A 「売上が減少しても、利益を確保できる体質を作りたい」

B 「10%以上の経常利益を生み出せる会社にするには」

C 「着実に、新規得意先や新規顧客の獲得を行っていくには」

D 「現得意先や現顧客からの売上増を実現したい」

E 「営業担当者に頼らずに、顧客の獲得ができないか」

 

売上は、得意先や顧客、市場などの影響を受けて、変動するものです。

決して固定しているものではありません。

しかし、経費を変動させるのはなかなか難しく、さらに、利益を確実に確保するのは難しいものです。

では、売上の変動に振り回されずに利益を確保するにはどうすればいいか?

これには、JALの取り組みがとても参考になります。

JALの取り組みは、我々中小企業にはあまり役に立たないと思うかも分かりませんが、全く逆です。

JALは、世界の航空会社の中でも売上規模はANAよりも格下です。

    営業収入

  • ANA 1兆6,010億
  • JAL 1兆3,090億

 

しかし、利益はANAを遙かに上回り、ANAの9倍を超える利益を生み出しています。

    税引後純利益

  • ANA  180億
  • JAL 1660億

(上記いずれも、出典:一般財団法人 日本航空機開発協会)

なぜJALは、売上はANAより少ないのに、9倍を超える利益を生み出せるのでしょうか?

普通に考えると、売上の多い方が利益も多いはずです。

仮に、売上の少ない会社の利益が多いとしても、同業他社と比べて「10倍以上!」という驚く利益を生み出すには何かあるはずです。

何かに取り組んでいるはずです。

実は、このJALの取り組みが中小企業でもできることなのです。

実際に、JALが取り組んでいることを、自社に当てはめて取り組んでいる会社の利益率を見てみると、取り組み前と後とを比べると、利益率が10%以上も上がっているのです。

たまたまなのでしょうか?

いいえ、私のクライアントの中には、このような会社がたくさんあります。

ということは、たまたま生まれた成果ではなく、「何かに」取り組んだ結果、生まれた成果だということができます。

「何か」?って何だと思いますか?

「経費をコントロールする手法」です。

「なんだ、経費を削減することか...。

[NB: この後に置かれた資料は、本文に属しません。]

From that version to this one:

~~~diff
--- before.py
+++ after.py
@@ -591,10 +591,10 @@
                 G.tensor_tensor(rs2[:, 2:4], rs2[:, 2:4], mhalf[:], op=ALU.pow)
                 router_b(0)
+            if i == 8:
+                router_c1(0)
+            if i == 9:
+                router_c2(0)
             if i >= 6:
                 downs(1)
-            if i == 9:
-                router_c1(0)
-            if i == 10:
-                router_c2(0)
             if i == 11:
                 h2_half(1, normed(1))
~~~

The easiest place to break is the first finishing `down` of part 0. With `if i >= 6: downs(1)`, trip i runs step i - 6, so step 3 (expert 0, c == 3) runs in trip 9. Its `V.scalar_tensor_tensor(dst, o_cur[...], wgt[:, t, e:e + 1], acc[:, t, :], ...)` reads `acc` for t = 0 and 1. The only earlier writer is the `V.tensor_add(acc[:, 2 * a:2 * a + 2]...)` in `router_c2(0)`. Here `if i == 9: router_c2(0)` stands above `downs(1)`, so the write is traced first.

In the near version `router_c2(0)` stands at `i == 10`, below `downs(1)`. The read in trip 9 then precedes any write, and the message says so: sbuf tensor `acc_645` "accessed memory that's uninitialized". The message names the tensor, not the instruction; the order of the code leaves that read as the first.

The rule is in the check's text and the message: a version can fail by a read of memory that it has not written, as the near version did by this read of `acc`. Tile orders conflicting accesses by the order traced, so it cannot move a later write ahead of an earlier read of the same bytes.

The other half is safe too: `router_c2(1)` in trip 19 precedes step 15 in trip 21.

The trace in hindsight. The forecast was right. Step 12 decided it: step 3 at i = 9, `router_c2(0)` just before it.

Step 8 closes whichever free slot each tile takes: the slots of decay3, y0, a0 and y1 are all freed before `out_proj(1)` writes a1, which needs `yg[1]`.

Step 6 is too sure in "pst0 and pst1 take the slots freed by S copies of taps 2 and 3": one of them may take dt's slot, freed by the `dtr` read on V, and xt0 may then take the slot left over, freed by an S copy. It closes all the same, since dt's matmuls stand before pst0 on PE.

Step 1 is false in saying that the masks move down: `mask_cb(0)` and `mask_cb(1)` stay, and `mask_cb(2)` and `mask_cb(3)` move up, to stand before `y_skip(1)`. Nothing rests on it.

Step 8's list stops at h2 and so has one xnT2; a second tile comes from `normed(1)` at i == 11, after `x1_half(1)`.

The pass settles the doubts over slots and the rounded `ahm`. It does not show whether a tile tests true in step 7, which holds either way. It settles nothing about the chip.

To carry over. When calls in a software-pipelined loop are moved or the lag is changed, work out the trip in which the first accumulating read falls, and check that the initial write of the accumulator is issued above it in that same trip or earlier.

」

 

全然、違います。

経費の削減ではありません。

経費をコントールするという言葉を聞くと、簡単そうに思うかも分かりません。

何となく分かった気になるかもわかりません。

でも、注意して下さい。

あのJALは再建という瀬戸際から必死で取り組み始めた結果、驚くべき利益を生み出しているわけですが、ANAは取り組んでいないのか、あるいは取り組むことが大変で取り組めないのか分かりませんが、いずれにしても経費コントロールということには取り組めていないのです。

簡単に、取り組んでもない私たちが分かった気になってはいけません。

よく理解した上で、分かった気になることです。

 

もう少しだけ詳しくお話しますね。

例えば、航空会社の場合、

搭乗者数が少なくても、飛行機を飛ばす燃料代、CAと言われる客室常務員の方々の経費など、かかる経費は搭乗者数が多くても少なくても変わりません。

言葉通り「固定費」なのです。

新幹線も同じです。乗客が少ないからといって16両を11両にできるかというとできないですよね。

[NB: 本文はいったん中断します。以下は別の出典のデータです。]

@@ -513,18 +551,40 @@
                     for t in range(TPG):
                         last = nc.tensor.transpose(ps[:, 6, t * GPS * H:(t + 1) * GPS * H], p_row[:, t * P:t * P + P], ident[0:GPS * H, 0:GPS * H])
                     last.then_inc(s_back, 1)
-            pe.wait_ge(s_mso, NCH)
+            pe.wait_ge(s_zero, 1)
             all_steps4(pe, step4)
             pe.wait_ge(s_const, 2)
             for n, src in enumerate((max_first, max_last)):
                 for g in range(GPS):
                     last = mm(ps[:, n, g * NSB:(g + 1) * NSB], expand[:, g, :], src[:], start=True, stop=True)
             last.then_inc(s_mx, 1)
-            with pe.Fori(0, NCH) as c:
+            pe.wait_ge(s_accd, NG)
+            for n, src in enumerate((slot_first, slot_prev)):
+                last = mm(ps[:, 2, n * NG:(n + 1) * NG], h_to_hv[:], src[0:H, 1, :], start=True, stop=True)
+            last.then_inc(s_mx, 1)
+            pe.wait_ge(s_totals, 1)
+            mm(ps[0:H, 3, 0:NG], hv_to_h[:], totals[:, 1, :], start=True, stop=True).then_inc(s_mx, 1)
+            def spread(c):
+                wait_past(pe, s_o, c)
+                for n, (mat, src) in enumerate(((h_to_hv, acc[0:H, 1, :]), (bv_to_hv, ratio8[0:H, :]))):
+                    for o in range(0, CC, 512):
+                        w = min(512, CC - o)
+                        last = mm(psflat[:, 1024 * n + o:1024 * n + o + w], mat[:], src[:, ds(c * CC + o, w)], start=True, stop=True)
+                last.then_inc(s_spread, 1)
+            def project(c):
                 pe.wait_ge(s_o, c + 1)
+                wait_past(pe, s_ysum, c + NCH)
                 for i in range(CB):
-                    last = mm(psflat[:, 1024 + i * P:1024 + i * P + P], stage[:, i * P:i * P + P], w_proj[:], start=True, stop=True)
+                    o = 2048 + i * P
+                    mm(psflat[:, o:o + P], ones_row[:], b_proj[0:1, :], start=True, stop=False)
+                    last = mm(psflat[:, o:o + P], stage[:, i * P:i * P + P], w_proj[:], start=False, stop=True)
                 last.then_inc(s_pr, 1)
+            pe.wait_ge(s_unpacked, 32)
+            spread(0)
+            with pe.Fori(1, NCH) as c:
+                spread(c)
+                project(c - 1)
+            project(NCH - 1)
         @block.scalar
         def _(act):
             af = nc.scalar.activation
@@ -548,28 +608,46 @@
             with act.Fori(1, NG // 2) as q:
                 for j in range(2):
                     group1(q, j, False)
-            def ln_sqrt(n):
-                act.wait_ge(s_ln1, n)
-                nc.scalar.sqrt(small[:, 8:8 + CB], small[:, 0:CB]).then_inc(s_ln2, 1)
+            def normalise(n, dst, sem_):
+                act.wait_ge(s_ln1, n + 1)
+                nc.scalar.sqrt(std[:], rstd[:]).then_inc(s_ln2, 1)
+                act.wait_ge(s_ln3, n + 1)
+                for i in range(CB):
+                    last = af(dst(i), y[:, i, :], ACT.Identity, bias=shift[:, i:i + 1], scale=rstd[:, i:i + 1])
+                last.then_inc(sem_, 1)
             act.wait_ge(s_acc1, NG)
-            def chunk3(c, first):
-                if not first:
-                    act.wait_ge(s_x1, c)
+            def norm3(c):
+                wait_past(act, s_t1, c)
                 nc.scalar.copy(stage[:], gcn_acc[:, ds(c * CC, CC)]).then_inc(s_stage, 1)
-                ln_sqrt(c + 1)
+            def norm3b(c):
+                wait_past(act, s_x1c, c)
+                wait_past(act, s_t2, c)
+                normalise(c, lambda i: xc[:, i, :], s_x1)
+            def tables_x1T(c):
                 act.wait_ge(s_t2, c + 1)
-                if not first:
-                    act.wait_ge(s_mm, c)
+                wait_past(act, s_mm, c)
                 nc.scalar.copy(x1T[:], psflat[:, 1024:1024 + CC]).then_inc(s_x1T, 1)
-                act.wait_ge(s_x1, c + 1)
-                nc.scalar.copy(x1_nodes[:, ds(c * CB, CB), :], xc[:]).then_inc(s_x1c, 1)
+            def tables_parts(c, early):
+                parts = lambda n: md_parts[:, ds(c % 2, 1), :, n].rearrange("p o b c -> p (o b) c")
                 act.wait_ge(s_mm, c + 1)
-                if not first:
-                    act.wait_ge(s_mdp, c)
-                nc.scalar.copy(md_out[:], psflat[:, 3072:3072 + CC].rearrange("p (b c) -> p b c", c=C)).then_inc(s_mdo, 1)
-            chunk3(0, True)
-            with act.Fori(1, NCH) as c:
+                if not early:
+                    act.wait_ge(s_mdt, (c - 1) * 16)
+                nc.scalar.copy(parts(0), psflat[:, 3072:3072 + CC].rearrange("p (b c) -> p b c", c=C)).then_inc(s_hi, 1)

しかし、搭乗者数が少ないのであれば、多くの座席が空席になるような大型の飛行機ではなく、中型か小型に変えることで空席率は減少し、飛行機のサイズが小さくなった分、燃料代も減るはずです。さらに、搭乗する客室常務員の人数も減らすことができます。

「予約数<座席数」のまま飛んでいくと、燃料代も多くかかり、不要な客室常務員をわざわざお金を払って運ぶことになってしまうのです。

もし、前日までの予約数を見ながら飛行機を中型から大型に、あるいは大型から中型に、中型から小型に、というように柔軟に換えることができれば損失するお金=経費(コスト)は減少することになります。

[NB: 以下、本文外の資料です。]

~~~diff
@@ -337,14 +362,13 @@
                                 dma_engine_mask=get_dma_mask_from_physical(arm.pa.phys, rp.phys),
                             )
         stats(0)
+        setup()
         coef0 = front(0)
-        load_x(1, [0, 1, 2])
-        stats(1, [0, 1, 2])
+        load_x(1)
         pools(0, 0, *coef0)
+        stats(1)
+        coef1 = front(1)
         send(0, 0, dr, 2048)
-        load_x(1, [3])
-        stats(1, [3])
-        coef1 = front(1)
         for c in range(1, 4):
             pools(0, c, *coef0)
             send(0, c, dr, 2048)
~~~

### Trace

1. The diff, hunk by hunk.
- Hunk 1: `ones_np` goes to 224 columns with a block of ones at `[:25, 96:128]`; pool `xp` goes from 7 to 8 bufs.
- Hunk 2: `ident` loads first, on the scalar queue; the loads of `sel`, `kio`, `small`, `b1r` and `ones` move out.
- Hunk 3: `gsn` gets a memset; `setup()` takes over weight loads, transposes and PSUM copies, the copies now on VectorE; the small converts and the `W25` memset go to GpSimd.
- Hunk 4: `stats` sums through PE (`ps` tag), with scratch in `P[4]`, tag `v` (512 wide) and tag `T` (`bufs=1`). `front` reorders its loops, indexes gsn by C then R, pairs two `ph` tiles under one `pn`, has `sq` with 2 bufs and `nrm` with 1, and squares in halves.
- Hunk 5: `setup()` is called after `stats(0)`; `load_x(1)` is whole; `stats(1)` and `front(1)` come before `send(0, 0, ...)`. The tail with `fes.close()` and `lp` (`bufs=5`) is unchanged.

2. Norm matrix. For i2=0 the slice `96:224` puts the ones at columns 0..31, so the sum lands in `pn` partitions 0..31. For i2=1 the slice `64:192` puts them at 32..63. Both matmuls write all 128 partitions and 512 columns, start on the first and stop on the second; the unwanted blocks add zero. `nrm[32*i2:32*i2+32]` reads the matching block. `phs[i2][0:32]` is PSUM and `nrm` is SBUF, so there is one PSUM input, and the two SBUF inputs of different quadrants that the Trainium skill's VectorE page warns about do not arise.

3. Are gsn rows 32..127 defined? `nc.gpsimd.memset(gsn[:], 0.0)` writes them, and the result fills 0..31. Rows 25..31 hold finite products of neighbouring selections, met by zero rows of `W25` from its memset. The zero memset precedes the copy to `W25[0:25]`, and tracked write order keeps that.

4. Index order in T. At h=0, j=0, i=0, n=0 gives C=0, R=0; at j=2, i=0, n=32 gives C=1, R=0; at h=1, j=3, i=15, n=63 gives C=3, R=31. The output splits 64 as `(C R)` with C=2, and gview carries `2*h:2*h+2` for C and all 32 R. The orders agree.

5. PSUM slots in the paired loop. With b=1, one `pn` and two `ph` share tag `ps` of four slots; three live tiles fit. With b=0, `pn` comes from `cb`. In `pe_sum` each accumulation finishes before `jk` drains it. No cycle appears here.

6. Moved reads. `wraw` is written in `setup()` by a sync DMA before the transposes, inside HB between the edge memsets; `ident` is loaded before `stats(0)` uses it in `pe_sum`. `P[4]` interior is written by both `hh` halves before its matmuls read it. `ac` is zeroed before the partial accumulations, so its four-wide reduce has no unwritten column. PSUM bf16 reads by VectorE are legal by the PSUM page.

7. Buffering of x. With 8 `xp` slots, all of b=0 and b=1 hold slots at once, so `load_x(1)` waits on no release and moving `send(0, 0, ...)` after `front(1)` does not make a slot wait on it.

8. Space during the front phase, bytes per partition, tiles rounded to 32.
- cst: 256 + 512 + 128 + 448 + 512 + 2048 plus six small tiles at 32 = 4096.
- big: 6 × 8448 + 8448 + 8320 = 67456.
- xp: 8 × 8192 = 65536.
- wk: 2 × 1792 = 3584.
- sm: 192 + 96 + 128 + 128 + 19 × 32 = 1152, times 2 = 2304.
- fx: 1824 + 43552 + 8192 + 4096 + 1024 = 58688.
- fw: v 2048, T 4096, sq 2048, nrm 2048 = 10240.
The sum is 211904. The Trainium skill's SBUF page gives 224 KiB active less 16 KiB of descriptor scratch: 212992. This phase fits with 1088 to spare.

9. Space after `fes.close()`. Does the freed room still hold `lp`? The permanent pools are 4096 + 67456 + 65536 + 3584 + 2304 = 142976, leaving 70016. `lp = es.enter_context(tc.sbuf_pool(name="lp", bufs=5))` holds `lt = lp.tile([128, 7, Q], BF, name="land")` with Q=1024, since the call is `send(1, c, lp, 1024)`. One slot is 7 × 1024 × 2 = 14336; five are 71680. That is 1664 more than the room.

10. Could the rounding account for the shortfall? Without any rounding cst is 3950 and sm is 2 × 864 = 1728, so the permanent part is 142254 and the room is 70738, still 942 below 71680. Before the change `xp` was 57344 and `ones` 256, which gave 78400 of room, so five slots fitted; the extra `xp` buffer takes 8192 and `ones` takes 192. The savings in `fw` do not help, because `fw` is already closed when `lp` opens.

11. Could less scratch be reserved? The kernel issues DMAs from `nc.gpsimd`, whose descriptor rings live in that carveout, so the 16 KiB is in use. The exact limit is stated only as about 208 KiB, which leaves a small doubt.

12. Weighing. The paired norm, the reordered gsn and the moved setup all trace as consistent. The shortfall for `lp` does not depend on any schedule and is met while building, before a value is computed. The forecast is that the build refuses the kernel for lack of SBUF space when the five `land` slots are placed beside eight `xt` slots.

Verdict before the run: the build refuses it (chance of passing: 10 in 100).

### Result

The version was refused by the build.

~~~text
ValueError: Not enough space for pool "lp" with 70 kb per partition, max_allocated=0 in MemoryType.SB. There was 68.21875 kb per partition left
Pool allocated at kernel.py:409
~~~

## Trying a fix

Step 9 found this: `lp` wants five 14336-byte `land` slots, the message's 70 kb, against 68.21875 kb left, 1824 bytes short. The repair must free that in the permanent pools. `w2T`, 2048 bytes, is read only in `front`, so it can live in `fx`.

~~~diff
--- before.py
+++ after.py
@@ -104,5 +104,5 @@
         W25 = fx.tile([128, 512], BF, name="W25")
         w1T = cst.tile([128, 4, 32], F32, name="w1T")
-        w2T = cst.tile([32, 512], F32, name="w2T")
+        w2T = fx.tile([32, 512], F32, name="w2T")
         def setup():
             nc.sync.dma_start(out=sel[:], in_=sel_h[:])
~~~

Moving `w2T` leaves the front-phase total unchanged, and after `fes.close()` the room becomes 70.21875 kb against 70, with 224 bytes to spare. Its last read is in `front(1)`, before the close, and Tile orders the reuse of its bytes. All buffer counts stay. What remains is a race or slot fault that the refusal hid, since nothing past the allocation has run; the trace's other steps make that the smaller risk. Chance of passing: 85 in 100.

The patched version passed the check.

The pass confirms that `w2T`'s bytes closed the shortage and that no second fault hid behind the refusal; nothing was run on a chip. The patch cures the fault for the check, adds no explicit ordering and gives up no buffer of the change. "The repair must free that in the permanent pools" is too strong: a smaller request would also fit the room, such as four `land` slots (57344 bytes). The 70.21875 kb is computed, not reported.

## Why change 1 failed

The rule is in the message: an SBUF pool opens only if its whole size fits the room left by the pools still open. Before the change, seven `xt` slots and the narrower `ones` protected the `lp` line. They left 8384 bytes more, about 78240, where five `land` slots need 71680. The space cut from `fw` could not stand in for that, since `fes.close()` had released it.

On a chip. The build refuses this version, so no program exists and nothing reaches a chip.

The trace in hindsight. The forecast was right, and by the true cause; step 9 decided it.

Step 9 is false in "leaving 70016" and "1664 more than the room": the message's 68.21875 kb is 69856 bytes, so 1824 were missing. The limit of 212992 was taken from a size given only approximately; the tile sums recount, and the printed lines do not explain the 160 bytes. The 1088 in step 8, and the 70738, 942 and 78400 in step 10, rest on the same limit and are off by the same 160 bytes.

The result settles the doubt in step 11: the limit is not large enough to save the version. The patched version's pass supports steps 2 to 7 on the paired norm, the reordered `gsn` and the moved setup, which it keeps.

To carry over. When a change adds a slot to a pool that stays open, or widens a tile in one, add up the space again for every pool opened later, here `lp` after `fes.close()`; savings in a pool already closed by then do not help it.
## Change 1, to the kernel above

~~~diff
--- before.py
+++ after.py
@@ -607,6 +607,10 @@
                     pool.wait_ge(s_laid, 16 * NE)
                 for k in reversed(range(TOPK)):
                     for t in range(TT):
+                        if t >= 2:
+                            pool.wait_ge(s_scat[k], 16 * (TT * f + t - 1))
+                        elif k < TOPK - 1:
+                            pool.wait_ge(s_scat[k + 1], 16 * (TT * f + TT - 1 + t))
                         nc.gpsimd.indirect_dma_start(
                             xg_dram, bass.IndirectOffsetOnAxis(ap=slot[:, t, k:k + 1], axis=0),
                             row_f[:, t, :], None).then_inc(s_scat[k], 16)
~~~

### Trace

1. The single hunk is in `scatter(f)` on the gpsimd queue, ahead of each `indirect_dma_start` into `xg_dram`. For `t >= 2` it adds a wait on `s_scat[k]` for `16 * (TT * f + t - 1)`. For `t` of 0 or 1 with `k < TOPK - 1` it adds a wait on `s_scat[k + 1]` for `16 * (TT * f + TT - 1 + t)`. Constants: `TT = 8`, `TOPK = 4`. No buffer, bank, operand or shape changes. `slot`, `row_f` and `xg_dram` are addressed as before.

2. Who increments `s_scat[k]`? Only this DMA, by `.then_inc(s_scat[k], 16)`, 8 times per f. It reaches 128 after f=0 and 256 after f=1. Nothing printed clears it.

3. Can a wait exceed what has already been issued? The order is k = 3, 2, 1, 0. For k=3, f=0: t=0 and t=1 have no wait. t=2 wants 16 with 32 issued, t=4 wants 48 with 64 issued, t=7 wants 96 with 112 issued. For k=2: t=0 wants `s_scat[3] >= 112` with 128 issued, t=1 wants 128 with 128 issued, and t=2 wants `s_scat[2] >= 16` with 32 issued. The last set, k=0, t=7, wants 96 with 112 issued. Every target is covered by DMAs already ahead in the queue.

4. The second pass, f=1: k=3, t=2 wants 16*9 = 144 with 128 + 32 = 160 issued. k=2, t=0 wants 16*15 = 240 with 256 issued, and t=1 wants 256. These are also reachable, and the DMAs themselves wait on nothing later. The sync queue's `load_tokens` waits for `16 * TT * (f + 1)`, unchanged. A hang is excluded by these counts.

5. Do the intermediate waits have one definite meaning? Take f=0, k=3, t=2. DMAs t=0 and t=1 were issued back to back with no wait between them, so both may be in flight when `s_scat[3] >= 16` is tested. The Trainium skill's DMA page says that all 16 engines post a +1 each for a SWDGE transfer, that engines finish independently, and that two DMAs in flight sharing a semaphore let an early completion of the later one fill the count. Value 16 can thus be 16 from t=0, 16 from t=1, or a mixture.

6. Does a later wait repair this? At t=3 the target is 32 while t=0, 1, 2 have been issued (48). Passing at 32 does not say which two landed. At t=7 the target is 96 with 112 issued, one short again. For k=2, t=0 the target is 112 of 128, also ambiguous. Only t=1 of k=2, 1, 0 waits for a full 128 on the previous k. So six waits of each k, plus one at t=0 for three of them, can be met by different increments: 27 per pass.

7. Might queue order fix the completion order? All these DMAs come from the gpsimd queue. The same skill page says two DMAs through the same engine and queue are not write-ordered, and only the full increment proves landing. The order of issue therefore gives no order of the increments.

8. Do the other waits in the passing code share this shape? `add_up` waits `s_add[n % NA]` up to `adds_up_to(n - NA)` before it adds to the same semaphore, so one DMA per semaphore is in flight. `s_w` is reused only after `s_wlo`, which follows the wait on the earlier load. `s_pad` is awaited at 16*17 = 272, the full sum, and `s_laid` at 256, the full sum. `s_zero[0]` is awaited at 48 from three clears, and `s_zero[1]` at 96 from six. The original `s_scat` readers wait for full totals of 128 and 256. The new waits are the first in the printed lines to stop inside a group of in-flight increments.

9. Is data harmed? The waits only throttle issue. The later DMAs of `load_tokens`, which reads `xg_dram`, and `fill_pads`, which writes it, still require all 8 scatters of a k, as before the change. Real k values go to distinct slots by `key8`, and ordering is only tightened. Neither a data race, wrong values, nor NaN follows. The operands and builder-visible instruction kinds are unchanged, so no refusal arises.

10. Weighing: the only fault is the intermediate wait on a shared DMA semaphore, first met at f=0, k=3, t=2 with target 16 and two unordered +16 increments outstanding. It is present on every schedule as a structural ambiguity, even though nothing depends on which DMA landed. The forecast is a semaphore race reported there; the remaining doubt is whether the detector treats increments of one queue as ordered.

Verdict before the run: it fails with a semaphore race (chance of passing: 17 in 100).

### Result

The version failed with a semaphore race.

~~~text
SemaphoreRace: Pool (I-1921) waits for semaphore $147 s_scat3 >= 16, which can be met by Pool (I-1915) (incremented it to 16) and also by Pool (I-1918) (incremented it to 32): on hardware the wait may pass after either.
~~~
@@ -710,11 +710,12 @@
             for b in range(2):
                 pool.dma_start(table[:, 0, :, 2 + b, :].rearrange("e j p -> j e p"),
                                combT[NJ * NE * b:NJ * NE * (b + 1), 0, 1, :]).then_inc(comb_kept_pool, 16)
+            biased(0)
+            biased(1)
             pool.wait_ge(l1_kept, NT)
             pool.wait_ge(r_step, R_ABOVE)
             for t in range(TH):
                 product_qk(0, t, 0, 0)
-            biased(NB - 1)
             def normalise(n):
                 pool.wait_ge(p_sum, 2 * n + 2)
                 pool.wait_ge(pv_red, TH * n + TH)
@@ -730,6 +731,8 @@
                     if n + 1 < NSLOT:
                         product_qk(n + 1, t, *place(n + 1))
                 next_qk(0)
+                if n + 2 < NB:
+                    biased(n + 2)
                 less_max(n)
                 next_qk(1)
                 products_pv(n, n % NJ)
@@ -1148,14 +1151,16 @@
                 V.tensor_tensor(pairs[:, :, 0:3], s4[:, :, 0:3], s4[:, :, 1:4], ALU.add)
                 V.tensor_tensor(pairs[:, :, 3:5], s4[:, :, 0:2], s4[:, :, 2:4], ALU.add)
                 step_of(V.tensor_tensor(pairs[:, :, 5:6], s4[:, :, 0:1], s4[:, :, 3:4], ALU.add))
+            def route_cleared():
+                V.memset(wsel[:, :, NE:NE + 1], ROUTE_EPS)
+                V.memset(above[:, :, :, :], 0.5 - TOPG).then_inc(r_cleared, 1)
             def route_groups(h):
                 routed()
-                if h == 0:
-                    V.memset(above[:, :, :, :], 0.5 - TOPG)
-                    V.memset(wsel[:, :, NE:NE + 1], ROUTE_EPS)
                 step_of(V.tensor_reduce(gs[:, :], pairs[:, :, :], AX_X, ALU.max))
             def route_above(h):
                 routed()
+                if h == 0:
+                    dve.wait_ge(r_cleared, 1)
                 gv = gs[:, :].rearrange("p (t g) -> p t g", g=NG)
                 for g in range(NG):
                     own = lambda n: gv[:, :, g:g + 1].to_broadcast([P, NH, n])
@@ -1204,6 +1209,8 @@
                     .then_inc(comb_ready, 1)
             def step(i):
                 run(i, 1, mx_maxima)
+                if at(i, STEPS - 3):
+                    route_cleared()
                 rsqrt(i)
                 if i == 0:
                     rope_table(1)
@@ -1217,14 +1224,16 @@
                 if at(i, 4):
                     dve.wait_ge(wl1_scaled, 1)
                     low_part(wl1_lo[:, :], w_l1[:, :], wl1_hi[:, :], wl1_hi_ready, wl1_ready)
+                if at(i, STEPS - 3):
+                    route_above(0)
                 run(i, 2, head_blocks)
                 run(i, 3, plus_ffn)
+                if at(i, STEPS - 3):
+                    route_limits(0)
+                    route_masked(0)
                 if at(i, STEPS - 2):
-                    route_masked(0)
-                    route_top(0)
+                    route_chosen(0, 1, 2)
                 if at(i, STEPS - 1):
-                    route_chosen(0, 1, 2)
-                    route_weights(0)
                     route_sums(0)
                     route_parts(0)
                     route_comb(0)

この経費コントロールという考え方は、聞くと簡単そうで、成果もたいしたことなさそうに思うかも分かりませんが、実はとてつもない成果を生み出すことができる考え方なのです。

「ふう~ん」と、分かった気になって終わるのではなく、チャレンジすること、取り組んでみることが大事です。

ここに差が生まれる理由があると思います。

「収入にあわせて、支出をコントロールする」

「売上見込に合わせて、原価と固定費をコントロールする」

この簡単そうなことに思えることがキチンとできる会社とできない会社では、利益額にビックリするような差が生まれるのです。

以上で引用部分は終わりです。